Nolan is primarily interested in two things: man and physics.

In a certain sense, one can even say that Nolan is sometimes halfway between filmmaker and popularizer when it comes to theoretical physics.

Theoretical physics, technique, time, are some of the obsessions of the director of Interstellar, and Oppenheimer is a new chapter of this inquiry, which now seeks to recall the story of the father of the atomic bomb; of the one who, in fact, marked a new phase in world history. Placing science at the base of the double explosion that overturned every previous conception about the destructive potential of progress and, above all, in the subsequent political phase, imposed a new world order that is the same today (I avoid speculating on how long it will last).

Oppenheimer is an engrossing film, actually less complex than other Nolan movies, compared to works like Tenet, Inception and Dunkirk (which was the first to begin Nolan's discourse on the Second World War), it is a much more conventional work, perhaps also due to the limitations of the biopic.

It's a film about a failure: that of a man who, despite being seized by unprecedented megalomania in his environment, was perhaps sincerely convinced that the atomic bomb would end wars, by virtue of the demonstration of such destructive power. But he was wrong because he hadn't fully considered the implications, precisely, political ones.

The true core of Oppenheimer indeed is this, and not so much the process that led to the construction of the two bombs that wiped out hundreds of thousands of lives in Japan.

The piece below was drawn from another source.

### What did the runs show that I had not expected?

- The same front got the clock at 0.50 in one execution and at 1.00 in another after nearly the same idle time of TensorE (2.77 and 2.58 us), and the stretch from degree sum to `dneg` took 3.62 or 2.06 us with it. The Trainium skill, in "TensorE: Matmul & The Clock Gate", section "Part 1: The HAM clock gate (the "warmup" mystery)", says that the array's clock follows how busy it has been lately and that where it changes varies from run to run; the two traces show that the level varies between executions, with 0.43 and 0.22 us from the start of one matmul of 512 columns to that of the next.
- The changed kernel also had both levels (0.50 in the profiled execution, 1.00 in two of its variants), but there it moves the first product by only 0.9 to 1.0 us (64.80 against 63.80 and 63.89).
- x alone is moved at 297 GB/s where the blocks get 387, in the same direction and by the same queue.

Physics is a subject, a discipline, a theory, and a bomb is an object, an explosion a technical matter. But clearly, the fate of humanity and the world is always in the hands of man and politics.

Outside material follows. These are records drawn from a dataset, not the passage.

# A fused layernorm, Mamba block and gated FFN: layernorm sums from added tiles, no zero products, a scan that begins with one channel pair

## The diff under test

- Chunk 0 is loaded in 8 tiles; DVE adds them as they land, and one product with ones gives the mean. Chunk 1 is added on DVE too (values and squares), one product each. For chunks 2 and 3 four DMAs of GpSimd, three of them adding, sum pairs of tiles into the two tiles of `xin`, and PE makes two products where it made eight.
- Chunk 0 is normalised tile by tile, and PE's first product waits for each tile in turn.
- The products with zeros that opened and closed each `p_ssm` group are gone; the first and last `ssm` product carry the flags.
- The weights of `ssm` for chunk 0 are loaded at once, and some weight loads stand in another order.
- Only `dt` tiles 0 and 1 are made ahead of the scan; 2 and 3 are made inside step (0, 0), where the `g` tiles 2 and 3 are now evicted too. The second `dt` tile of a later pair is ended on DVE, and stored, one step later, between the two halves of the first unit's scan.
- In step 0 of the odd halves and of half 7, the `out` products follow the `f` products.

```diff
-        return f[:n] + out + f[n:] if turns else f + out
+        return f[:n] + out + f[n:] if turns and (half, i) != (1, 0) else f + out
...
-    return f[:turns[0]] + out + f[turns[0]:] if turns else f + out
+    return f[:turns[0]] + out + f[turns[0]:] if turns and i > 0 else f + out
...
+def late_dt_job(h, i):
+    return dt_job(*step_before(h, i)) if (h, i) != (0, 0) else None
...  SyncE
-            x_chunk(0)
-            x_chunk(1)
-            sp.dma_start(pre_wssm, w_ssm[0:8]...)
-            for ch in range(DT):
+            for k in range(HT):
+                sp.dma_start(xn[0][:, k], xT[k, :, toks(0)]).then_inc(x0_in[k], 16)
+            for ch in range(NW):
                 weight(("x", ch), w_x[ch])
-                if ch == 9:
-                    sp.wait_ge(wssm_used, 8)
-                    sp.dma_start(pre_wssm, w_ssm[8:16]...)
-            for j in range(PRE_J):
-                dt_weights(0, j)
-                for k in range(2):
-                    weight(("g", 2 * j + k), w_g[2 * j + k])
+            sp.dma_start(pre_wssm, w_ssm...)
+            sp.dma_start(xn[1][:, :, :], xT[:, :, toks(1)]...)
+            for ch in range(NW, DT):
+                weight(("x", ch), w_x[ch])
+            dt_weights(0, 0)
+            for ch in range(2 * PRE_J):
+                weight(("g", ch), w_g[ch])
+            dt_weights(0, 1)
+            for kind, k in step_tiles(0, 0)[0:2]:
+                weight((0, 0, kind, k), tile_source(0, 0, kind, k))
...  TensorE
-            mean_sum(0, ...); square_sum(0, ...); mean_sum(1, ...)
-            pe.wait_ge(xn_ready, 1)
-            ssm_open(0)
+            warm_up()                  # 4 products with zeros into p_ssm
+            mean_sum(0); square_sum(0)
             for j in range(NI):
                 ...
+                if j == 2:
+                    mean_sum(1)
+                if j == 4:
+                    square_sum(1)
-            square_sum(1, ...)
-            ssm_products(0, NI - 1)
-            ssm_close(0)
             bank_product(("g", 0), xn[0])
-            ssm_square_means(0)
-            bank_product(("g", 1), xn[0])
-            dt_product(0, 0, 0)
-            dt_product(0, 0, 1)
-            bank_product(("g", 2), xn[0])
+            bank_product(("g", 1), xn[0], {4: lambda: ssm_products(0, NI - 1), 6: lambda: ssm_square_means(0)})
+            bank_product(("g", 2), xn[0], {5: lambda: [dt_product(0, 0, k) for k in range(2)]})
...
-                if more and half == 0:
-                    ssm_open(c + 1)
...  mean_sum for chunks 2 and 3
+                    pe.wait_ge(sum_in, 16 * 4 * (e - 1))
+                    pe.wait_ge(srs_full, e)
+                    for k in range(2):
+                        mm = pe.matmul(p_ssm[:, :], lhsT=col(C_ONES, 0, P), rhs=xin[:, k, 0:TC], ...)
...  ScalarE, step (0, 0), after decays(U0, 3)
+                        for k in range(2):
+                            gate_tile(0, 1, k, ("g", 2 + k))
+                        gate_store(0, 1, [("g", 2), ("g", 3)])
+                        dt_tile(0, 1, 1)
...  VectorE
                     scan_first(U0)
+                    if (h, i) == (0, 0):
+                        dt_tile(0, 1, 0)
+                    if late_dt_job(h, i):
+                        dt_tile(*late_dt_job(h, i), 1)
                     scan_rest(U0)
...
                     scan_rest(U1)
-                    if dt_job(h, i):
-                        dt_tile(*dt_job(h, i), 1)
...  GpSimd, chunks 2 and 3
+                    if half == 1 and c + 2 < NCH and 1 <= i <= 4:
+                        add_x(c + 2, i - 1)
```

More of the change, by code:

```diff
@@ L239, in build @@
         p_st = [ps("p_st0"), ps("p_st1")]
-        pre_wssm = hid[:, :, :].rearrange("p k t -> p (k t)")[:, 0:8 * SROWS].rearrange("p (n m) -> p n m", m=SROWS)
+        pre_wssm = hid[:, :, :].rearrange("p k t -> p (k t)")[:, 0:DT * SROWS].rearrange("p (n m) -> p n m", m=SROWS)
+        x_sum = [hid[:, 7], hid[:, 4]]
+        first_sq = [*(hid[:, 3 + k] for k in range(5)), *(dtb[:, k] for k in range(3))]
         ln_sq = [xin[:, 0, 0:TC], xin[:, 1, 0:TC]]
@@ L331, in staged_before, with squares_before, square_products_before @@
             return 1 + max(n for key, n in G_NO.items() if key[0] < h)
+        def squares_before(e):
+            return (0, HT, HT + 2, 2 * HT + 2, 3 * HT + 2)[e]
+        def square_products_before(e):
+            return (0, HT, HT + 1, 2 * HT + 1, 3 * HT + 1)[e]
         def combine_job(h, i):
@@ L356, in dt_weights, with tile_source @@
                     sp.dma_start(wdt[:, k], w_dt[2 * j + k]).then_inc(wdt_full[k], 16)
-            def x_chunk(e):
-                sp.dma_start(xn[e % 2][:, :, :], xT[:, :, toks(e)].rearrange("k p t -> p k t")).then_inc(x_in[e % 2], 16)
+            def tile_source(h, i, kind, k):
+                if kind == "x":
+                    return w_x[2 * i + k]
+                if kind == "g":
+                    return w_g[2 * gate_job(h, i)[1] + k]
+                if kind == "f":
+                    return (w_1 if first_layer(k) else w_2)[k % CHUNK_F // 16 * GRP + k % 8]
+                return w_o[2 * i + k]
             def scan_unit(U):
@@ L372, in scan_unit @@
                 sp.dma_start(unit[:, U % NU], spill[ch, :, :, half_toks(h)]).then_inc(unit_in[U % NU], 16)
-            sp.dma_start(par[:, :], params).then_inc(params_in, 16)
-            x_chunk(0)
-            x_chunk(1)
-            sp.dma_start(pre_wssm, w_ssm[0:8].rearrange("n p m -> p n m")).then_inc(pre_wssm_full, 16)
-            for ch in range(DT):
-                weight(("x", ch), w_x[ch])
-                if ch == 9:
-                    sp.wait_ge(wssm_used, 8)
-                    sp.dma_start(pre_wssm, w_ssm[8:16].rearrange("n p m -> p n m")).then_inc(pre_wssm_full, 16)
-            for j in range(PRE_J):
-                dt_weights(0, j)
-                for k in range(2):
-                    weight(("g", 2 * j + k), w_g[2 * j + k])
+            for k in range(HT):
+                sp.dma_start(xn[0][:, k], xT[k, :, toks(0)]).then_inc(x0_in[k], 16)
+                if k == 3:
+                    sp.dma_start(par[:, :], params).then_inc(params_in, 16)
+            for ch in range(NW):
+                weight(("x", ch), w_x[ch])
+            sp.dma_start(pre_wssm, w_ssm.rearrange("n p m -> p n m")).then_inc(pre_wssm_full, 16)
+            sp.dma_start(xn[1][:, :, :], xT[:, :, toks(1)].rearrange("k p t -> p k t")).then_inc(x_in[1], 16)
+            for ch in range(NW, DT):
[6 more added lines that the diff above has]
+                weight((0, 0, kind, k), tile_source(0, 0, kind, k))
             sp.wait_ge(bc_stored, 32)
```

It's not the most original among reflections, but undoubtedly it brings to light the real problem posed by the film, which is that of power.

Oppenheimer is indeed a political film that Nolan skillfully - as always, as is his way - stages, wisely alternating timelines, in line with his typical non-linear narrative.

For me, it is not a masterpiece (Nolan's only masterpiece remains The Prestige). And even in this case, the English director doesn't give up on his didacticism: it would have been, for me, much more fascinating if the dialogue between Oppenheimer and Einstein had not been revealed, leaving the doubt to the viewer, given the banality of what was said in that dialogue.

To quote the title of a beautiful book by Benjamín Labatut that I recommend, in which the stories of various pillars of physics, including Einstein and Heisenberg, present in the film are proposed in a novelistic context: when we stopped understanding the world. And Oppenheimer himself is mentioned:

"On September 1, 1939 - the same day Nazi tanks crossed the borders of Poland - Robert Oppenheimer and Hartland Snyder published an article in issue 56 of the 'Physical Review'. In the article, the American physicists proved beyond any doubt that 'when a sufficiently heavy star has exhausted its source of thermonuclear energy, it will collapse and, unless its mass is reduced by fission, radiation, or expulsion, that concentration will continue indefinitely', forming the black hole that Schwarzschild had prophesied, capable of crumpling space like a sheet of paper and extinguishing time as if it were the light of a candle, without any physical force or natural law being able to prevent it."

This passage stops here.